Итак, «Профессиональный дилетант» — это история мозгового штурма, история прорыва и взлёта. Мы знаем немало книг, рассказывающих о становлении некоего писателя (лондоновский «Мартин Иден», например), — все они говорят о более или менее традиционном пути в литературу: от ученичества к первым, ещё незрелым опусам, и далее — к шедеврам… Это путь, совершаемый в условиях относительной стабильности общества, где всякая социальная роль уже расписана и способы её достижения заранее определены. Но в кризисные эпохи эти способы работать перестают, и тот, кто хочет достигнуть выбранной цели, должен сам прокладывать себе путь почти наугад. Возможно, путь при этом становится значительно более длинным, — это не важно, лишь бы он привёл к цели, к той самой «Бухте Проведения», лежащей уже вне исторической предопределённости. Такому, кризисному, пути посвящена повесть Бориса Корнева; вот чем она ценна для всякого читателя, — не только для тех, кто хорошо знаком с творчеством Бориса Фёдоровича.

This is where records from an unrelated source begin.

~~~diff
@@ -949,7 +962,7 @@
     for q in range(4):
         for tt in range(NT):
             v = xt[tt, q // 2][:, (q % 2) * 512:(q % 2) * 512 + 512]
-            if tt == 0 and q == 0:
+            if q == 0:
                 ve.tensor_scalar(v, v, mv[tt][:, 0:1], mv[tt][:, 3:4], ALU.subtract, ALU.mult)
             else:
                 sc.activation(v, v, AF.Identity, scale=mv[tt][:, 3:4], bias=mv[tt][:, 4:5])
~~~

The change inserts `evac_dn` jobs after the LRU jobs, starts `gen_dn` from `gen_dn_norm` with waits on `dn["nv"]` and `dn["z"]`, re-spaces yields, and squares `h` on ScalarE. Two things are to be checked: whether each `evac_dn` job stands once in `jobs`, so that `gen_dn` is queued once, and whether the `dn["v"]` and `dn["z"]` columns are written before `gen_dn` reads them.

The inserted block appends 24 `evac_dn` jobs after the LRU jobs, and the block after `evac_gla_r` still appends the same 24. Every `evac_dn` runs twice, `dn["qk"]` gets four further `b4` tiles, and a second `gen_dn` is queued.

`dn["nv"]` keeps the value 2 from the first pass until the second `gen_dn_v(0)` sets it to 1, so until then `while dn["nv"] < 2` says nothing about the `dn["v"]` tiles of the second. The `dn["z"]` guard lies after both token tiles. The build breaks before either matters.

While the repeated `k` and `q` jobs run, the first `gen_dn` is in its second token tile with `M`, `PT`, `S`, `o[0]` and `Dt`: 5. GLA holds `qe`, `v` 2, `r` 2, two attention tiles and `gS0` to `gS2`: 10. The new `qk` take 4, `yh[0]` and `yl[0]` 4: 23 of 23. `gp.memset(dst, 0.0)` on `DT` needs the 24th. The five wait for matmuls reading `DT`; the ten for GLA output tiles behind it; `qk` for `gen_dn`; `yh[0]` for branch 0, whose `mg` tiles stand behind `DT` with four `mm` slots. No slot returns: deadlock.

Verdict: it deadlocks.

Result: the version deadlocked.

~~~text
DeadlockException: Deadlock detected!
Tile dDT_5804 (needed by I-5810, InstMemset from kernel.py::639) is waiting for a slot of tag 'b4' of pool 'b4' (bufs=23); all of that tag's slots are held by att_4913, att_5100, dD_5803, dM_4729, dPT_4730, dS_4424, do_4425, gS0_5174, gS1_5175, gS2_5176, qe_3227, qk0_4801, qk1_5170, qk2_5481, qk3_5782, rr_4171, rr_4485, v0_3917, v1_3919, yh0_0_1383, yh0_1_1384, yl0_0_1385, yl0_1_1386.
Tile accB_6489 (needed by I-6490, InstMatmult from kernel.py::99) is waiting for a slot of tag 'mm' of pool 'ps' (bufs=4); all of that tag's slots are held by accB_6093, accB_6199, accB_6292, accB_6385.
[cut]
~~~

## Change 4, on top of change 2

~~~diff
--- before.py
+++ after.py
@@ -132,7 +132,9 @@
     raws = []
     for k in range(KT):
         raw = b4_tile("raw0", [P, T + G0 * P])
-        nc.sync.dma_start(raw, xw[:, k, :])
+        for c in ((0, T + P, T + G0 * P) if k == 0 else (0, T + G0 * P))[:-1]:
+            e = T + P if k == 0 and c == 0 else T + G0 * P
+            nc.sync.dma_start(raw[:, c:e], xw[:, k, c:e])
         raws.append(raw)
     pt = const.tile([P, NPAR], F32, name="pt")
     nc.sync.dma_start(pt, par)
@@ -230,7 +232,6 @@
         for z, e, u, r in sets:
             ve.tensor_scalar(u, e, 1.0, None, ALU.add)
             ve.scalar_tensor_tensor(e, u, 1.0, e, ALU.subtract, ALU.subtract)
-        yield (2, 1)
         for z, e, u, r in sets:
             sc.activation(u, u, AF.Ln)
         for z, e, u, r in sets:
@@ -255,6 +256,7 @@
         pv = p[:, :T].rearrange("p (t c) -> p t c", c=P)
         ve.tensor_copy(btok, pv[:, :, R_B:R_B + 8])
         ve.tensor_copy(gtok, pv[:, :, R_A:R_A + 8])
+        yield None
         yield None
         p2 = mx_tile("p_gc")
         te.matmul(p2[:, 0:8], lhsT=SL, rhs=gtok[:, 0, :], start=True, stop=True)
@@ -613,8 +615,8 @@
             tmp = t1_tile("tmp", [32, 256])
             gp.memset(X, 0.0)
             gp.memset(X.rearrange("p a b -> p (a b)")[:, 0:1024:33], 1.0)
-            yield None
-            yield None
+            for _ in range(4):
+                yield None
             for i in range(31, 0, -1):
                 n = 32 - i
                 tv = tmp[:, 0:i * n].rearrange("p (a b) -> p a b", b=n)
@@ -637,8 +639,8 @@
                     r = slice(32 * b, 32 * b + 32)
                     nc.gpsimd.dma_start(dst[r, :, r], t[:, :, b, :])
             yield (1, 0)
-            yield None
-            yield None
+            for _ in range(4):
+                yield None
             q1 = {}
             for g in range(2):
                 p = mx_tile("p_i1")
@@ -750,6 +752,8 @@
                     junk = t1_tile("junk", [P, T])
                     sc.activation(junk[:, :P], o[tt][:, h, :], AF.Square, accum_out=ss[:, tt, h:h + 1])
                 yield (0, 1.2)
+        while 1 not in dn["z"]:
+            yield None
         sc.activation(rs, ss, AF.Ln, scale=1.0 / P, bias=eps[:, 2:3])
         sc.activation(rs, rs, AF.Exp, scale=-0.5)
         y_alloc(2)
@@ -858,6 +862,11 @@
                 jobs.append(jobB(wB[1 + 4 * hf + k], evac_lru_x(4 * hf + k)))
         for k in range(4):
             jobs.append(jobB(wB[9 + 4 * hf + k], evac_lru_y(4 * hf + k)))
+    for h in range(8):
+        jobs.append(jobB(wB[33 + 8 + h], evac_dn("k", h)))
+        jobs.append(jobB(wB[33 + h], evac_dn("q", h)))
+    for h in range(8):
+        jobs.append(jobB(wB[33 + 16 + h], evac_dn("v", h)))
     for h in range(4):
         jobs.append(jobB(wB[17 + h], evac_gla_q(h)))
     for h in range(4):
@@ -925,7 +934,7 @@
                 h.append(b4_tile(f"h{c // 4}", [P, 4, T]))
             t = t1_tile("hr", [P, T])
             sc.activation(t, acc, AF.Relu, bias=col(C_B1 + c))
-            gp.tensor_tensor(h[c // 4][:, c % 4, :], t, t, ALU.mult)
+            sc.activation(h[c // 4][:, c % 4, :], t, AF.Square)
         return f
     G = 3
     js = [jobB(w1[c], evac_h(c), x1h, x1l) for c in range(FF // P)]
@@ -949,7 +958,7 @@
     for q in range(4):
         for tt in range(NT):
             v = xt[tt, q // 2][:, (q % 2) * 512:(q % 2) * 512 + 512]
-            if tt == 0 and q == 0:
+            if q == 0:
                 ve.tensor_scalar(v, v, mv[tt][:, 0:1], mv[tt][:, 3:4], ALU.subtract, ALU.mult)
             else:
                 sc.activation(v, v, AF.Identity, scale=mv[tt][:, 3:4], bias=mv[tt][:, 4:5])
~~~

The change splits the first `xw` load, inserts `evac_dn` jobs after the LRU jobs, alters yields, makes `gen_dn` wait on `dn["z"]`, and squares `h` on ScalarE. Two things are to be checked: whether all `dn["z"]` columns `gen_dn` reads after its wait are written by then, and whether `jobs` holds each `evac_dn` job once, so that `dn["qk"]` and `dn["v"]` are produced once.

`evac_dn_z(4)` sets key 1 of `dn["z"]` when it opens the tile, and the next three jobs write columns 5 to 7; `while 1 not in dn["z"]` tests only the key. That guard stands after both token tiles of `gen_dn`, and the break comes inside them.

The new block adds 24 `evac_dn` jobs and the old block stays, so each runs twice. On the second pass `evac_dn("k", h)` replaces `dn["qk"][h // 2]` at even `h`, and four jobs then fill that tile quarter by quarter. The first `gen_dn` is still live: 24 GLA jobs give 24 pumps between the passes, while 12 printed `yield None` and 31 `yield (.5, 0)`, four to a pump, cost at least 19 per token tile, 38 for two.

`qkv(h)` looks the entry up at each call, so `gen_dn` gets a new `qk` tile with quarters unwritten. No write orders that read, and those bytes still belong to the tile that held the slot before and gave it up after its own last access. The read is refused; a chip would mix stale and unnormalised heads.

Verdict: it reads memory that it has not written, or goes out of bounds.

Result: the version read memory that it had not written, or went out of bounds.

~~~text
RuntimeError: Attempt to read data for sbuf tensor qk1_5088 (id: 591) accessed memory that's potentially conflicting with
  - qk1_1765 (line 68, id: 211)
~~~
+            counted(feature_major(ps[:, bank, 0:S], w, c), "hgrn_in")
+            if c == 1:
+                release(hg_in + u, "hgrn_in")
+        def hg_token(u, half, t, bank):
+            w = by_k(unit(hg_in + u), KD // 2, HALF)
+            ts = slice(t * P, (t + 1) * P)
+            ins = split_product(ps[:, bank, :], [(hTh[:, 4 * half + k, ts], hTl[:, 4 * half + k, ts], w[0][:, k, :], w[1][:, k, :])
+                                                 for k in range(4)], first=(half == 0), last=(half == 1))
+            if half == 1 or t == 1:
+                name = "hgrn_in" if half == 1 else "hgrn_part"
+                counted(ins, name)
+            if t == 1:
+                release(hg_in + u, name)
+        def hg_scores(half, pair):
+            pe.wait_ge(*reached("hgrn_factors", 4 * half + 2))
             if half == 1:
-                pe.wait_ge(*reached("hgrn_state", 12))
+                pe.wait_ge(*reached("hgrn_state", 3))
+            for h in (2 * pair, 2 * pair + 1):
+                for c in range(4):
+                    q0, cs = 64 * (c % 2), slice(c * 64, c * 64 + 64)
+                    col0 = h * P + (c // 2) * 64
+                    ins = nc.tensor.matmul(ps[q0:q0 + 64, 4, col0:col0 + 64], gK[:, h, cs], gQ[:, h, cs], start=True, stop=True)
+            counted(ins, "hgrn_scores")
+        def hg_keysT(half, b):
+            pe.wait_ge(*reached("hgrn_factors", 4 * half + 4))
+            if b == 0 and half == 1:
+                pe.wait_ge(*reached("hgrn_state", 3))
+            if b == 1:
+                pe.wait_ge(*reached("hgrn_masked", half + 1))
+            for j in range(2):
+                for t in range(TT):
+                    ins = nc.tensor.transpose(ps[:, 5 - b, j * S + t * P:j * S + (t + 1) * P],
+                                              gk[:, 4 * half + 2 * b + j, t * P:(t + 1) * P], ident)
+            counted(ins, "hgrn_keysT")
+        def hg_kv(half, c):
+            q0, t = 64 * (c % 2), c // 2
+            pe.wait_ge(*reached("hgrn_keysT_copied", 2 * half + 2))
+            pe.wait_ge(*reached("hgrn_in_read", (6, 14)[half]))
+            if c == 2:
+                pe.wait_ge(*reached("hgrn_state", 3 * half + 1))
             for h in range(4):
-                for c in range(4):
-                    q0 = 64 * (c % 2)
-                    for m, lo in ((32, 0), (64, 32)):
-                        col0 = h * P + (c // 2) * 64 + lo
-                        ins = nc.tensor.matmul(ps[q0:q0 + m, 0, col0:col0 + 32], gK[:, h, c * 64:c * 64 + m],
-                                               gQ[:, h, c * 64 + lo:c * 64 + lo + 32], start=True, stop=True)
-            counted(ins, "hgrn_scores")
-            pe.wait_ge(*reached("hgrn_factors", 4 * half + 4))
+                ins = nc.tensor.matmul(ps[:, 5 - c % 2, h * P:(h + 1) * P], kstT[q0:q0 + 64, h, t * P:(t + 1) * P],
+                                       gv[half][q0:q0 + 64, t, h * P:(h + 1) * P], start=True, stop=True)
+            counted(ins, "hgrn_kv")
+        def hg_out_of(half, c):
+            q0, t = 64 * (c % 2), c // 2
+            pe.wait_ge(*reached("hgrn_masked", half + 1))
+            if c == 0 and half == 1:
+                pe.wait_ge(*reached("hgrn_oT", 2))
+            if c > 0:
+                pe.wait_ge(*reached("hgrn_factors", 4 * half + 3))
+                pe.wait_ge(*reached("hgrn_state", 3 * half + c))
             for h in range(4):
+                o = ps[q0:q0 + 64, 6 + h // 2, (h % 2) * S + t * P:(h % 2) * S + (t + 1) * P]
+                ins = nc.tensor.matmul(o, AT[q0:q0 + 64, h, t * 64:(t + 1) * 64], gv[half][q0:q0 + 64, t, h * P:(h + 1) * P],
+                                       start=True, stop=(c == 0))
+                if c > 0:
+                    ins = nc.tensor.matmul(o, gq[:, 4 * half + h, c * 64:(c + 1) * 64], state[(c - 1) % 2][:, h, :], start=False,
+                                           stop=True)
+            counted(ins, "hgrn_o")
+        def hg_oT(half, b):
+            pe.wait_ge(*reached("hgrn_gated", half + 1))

И всё-таки — венок сонетов, мадригал!.. Корнев, к счастью, из тех писателей, кто пишет «романы с продолжением», — но не сюжетную линию протягивает из одной вещи в другую, а мысль, мировоззрение, образ… Он чётко выстраивает свой собственный мир, его вселенную не спутаешь ни с какой другой, его пространство всегда жёстко организовано, всегда очерчено скупыми, но точными и энергичными штрихами. Его рука — рука не живописца, а графика, гравёра-вируоза; даже говоря о такой расплывчатой, трудноуловимой материи, как сознание поэта-символиста (я имею в виду его рассказы и эссе о Шарле Бодлере), он не пускается в прихотливые фантазии, он остаётся ясным и определённым. Его повести — это звенья одной мысленной цепи… Венок сонетов — это определение очень подходит к его творчеству, ибо сонет не терпит бесформенности, сонет — это чёткая словесная конструкция с ясной мыслью и зримыми образами. Венок сонетов — это переход из мысли в мысль, что так соответствует творческой манере Б.Ф. Корнева. Сегодня этот венок мастерски завершён мадригалом, — но законы прозы более обширны и разносторонни, чем законы поэзии, — там, где поэт ставит точку, прозаик продолжает свой труд. И мы знаем, что новая повесть, словно ключ раскрывающая некоторые тайные двери прежних работ писателя, откроет путь и к будущим его произведениям.